Shesh slowly closed his remaining eye. Death was coming for him. What he would have given to hear his mother’s voice, not the digital ravings of this malfunked AI. His mother’s warm smile and the scent of the spices she crumbled with her careworn fingertips overtook Shesh’s senses.
The plague took her years ago, he reminded himself. Crying like a pathetic baby for his dead mother was a waste of time. He sobbed weakly against the cool tank, anyway. And bled.
Shesh registered a weak shock as he felt the cold grip of rubber and steel. The robotic arms of Shiva were tenderly raising him high to the top of the canister. He suddenly felt weightless as he was lifted. His breath was growing shallow. At that moment he violently shivered as his legs and then body slid into the icy sea colored substance. And once again, green faded to black.
Shesh woke surrounded by a cold his body had never encountered. He felt encased in ice. His brown eyes popped open with shock. His skin crawled with what felt like biting ants. Tickling pain seemed to pass in waves. It slid over him and pulsed inside of him, like a foreign heartbeat. He realized he was suspended in the liquid. He flailed desperately to emerge from the cold tank, to draw breath, but he was shut under some kind of lid. He convulsed, choked, and gagged as his pulling lungs awkwardly drew in blue-green ooze.
“Relax, little… hzzzt… cuttlefish.”
Shesh heard it clearly within the tank. “You’ve…hzt…breathing solution…hzzt… hour.”
After a moment he relaxed. Breathing was incredibly strange and a little strained. The cold liquid rushed in and out over his tongue as he breathed.

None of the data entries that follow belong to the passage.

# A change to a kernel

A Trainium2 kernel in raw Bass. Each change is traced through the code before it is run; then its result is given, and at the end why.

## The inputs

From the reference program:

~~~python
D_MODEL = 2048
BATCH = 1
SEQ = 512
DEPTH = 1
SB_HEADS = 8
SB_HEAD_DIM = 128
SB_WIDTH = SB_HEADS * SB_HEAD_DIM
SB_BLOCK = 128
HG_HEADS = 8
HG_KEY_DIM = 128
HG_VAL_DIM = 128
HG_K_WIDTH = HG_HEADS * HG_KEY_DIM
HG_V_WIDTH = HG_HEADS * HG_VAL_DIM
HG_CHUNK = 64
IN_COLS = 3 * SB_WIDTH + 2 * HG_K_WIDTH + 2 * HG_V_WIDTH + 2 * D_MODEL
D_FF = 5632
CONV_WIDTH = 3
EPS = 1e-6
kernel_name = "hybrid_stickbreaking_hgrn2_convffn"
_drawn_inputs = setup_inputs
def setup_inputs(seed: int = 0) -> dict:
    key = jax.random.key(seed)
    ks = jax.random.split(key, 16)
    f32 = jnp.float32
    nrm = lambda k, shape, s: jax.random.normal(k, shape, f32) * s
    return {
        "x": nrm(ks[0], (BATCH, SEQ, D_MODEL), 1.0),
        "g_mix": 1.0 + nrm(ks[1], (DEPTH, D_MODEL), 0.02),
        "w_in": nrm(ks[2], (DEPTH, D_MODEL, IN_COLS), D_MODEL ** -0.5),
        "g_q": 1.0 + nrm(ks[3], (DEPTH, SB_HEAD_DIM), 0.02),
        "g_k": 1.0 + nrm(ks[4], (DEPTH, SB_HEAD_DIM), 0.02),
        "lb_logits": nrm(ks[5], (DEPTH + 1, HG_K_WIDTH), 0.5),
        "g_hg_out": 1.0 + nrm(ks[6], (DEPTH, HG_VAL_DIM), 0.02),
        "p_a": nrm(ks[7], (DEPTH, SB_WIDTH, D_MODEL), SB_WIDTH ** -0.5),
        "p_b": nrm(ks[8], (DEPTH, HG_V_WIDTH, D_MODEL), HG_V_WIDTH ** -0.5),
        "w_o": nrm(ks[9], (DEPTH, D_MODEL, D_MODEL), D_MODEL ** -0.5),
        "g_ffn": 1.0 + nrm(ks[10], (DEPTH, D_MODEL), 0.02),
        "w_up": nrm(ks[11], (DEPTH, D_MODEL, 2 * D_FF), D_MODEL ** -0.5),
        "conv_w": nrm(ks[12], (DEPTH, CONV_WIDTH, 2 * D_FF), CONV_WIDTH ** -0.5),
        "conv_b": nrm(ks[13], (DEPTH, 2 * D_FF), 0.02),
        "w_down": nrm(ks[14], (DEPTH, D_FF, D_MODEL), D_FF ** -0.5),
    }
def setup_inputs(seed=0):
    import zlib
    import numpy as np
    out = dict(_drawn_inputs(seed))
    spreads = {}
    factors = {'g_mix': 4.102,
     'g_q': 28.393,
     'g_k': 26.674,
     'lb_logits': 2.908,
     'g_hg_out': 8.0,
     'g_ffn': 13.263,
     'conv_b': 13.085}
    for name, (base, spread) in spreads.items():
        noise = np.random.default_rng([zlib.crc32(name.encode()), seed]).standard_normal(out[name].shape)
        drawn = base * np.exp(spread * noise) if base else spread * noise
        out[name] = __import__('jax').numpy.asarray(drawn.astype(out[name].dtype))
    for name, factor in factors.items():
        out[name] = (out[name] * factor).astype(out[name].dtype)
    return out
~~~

He tried to speak but he only pushed icy fluid with his lungs. He could make no sound.
Shesh pushed against the glass with his hands. He had to escape this weird new hell. He pounded both of his fists against the glass.
He thickly gasped. The liquid chilled his teeth.
Once again…he had his right arm. It was there, just as solid as the other. But, something was different. Alarmed, Shesh studied the replaced limb. It was nothing like his real arm. There was something inorganic about it. It seemed to be crystalline in structure. Was that… plastic? The new arm had strange projections and shapes. It was made of something other.
The gaping craters in his chest and neck were covered in patches of the strange new material. The marker barbs were all gone. With his good hand he tenderly explored the new contours of the right side of his face. Faceted surfaces replaced his cheek and the yawning socket of his lost eye, but he could see his own hands clearly.
He heard the tinny broken voice through the thickness of the green gel, “Nanopod Compound fusion… hzzzt… hzzt… uction complete.”
Shesh was startled when the many arms of the techno Shiva suddenly dipped into the fluid. He wrestled against their grip but to no avail. They smoothly removed him from the tank and delivered him onto the ground.
The liquid saturated his body. He fell to his knees and tried to cough. The green ooze came out of him in a slick tube as he vomited. By the time it hit the ground between his hands it had hardened and shattered like glass. The drops that fell from his body exploded like lotus petals into fibrous dust when they hit the floor.
Inside him he felt as though he was filled with maggots. He coughed and bits of the substance that made up his new arm and face launched from his lungs, like greyish snot.
To his horror the little clumps indeed coalesced into minute worms. They slithered and curled around the pieces of shattered green crystal.
Then…they seemed to consume the shards.